- Born: 1882 Connecticut
- Died: 1963
- Citizenship: American
- Education: New York School of Applied Design for Women
- Occupation: American bookplate designer
- Notable work: charter member of the American Society of Bookplate Designers and Collectors

= Sara B. Hill =

American bookplate designer

Sara B. Hill (1882-1963) was an American bookplate designer, and a charter member of the American Society of Bookplate Designers and Collectors.

Hill was born in Connecticut. She attended the New York School of Applied Design for Women, where she studied under Alphonse Mucha, developing an appreciation for "conventionalized form" and symbolic design. She also studied with Arthur Dow. In addition to bookplates, she also worked with designs for stained glass, jewelry, book covers, and illumination. Her work was noted for its steady lines, good lettering, and clean design.

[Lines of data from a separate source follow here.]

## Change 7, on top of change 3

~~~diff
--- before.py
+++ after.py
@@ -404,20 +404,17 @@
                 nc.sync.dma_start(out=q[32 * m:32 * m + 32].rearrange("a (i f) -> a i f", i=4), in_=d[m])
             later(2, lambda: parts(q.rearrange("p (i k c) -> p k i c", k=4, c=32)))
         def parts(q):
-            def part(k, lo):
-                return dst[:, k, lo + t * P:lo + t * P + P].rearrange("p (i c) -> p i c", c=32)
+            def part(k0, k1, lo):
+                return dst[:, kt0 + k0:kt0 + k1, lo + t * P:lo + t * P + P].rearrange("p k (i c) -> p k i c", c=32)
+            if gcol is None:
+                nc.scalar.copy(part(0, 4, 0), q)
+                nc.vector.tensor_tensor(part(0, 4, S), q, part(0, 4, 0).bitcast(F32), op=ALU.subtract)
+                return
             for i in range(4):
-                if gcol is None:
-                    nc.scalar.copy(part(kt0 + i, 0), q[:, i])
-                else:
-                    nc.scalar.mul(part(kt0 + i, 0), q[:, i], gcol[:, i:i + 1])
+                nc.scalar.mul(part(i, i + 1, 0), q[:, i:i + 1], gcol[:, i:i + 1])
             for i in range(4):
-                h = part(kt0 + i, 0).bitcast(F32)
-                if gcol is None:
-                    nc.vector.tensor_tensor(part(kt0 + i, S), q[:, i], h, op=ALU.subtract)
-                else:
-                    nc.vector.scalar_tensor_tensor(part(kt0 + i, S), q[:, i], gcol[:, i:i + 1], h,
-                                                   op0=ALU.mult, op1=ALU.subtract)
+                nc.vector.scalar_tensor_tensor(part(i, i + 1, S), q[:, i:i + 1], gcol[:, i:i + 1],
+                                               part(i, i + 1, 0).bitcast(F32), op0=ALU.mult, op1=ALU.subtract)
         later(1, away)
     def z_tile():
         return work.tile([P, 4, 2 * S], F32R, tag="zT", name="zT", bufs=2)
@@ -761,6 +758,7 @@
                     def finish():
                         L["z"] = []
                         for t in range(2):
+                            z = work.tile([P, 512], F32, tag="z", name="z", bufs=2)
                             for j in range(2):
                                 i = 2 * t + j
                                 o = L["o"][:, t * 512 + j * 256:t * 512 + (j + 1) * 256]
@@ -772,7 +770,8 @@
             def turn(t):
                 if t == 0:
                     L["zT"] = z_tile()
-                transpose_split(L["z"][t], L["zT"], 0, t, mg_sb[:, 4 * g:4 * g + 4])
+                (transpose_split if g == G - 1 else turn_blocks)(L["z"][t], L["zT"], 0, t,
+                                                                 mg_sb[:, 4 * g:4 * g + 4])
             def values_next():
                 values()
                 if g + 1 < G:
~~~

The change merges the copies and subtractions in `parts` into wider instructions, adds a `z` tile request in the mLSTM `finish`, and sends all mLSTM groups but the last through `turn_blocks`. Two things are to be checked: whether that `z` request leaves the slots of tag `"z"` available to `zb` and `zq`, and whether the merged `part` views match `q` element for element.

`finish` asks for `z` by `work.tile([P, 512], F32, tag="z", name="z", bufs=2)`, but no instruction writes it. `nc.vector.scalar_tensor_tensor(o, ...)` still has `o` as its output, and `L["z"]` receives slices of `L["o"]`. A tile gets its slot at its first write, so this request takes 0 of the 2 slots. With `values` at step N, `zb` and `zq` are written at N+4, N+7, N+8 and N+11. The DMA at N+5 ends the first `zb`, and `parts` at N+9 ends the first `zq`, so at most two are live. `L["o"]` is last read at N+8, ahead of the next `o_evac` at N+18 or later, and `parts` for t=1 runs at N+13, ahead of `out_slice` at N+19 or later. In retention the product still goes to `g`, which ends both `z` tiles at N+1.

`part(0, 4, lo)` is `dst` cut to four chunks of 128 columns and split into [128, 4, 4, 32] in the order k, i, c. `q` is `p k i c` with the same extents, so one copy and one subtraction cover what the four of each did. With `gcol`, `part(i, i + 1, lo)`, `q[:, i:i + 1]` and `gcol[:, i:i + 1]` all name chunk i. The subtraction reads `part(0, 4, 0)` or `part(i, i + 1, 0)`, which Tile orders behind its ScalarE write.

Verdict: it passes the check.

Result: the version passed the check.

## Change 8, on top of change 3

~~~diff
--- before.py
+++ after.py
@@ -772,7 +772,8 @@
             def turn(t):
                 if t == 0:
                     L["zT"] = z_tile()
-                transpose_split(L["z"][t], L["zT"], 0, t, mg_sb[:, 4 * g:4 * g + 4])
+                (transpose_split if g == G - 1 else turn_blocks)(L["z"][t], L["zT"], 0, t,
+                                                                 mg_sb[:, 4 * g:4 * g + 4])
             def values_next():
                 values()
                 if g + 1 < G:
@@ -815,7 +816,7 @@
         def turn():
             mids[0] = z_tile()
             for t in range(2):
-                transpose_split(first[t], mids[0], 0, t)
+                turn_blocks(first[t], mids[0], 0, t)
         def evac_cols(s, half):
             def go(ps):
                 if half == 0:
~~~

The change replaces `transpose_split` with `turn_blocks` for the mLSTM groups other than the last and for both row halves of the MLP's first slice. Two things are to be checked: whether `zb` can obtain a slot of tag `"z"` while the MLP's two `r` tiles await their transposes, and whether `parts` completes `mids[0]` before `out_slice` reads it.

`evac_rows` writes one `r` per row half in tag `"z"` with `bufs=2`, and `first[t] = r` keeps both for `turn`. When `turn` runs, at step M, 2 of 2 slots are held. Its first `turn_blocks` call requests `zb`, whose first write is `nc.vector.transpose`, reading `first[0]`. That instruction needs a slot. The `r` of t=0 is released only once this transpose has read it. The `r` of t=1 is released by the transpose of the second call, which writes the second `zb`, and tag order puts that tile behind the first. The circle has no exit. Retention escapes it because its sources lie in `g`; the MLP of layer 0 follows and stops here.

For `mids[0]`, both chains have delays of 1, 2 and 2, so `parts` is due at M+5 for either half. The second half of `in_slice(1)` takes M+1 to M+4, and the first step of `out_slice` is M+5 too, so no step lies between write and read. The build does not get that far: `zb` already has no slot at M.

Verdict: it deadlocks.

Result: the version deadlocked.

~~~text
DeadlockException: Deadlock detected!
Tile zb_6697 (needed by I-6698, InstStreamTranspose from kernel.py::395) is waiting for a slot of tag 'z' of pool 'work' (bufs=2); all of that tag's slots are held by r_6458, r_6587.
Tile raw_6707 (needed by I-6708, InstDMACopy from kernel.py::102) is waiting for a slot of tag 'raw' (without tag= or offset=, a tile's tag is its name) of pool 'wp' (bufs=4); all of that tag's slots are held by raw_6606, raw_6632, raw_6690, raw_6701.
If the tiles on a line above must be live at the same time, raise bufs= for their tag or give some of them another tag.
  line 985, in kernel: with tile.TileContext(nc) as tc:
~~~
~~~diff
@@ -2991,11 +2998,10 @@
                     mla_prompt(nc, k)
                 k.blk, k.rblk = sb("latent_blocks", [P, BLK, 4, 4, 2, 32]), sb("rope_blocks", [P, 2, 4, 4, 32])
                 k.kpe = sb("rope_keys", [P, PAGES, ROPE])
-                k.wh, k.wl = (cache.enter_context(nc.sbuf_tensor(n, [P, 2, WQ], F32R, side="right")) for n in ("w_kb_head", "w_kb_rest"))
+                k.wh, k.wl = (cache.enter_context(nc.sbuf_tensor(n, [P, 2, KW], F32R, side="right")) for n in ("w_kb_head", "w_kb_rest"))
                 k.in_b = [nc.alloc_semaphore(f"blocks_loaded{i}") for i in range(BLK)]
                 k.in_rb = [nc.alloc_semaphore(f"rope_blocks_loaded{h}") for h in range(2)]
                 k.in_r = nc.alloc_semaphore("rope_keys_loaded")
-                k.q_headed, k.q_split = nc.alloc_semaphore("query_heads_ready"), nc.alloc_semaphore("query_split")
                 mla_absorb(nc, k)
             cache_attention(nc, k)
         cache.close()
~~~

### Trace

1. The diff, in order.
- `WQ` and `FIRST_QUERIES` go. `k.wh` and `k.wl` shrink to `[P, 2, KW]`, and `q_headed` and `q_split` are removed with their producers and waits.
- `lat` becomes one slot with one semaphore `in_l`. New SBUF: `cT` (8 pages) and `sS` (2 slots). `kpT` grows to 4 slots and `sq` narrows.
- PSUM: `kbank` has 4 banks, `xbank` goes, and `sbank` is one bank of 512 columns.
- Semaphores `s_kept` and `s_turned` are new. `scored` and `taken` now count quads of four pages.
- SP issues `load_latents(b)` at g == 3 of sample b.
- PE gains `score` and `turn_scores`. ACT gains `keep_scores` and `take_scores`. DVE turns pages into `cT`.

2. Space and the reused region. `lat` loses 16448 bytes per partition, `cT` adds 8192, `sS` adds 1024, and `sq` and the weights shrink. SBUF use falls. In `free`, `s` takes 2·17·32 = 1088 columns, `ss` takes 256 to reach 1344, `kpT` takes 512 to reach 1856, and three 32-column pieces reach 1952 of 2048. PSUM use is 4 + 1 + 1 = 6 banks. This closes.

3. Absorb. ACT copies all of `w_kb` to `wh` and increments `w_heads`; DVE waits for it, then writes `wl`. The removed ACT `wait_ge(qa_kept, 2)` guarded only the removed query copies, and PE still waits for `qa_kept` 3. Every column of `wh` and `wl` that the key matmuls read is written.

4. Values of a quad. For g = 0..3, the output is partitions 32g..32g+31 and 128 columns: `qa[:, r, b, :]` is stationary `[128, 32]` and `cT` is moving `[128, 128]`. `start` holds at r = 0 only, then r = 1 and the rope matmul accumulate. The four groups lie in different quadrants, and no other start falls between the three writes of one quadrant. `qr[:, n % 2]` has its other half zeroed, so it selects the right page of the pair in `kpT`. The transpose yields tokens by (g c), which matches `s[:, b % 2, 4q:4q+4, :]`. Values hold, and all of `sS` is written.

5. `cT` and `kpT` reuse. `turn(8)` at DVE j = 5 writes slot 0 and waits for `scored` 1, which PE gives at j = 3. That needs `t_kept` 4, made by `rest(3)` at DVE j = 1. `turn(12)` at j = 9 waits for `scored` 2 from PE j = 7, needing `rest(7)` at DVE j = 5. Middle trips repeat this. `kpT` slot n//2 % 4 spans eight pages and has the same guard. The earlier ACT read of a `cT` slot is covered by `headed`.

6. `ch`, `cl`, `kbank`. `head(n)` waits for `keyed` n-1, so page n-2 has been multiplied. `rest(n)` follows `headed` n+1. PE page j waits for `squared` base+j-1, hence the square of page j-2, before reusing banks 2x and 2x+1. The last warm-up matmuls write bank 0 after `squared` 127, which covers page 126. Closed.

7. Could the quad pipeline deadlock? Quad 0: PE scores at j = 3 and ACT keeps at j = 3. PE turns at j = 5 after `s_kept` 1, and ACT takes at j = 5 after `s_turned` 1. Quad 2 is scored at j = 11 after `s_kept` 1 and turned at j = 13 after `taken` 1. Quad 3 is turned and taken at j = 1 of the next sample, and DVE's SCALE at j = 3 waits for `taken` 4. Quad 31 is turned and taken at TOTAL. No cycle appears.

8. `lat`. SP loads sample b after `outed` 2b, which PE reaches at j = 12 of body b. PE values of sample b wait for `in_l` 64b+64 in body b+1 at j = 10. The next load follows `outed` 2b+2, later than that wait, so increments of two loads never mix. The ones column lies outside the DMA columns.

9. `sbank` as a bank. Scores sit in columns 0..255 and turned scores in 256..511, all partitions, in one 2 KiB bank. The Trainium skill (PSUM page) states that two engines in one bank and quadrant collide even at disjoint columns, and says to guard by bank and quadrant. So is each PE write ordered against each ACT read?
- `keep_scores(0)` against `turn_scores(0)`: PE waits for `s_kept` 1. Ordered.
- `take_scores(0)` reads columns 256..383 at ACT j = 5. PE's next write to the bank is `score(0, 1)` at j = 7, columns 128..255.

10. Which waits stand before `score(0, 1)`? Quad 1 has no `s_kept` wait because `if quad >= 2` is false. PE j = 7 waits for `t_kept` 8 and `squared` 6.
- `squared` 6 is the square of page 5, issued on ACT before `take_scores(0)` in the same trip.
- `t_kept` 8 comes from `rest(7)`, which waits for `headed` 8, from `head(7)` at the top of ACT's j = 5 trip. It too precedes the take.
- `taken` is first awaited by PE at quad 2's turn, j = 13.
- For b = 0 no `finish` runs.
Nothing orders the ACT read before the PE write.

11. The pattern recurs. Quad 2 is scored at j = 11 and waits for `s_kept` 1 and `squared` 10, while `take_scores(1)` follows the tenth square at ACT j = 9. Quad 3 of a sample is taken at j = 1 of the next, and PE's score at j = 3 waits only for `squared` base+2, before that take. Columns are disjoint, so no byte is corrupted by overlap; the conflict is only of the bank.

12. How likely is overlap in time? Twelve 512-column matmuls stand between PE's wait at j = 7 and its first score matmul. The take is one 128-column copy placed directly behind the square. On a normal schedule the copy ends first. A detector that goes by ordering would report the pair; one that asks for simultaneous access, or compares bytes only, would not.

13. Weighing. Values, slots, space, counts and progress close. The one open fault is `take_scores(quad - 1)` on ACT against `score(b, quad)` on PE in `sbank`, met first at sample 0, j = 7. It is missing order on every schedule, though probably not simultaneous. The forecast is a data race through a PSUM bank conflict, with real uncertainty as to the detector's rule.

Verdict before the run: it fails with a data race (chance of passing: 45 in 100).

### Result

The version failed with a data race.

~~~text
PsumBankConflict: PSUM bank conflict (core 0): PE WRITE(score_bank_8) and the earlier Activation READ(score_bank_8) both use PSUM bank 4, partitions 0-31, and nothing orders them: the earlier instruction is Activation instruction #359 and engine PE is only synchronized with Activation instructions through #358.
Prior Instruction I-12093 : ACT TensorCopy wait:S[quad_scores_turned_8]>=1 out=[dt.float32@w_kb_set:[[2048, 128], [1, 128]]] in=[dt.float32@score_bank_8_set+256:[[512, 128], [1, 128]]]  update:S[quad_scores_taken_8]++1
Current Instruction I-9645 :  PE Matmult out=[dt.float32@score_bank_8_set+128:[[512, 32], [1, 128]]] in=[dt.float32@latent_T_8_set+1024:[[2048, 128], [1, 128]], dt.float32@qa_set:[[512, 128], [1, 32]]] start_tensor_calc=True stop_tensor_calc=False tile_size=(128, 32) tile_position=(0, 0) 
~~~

Hill was commissioned by her friend Rachel McMasters Miller Hunt to design an official bookplate for the Hroswitha Club, based on an engraving of Hroswitha of Gandersheim by Dürer that Hunt had acquired.

Examples of Hunt's work can be found in bookplate collections at the San Diego State University Special Collections and Archives, the Vassar College Archives and Special Collections Library, and the Stuart A. Rose Manuscript, Archives, and Rare Book Library at Emory University.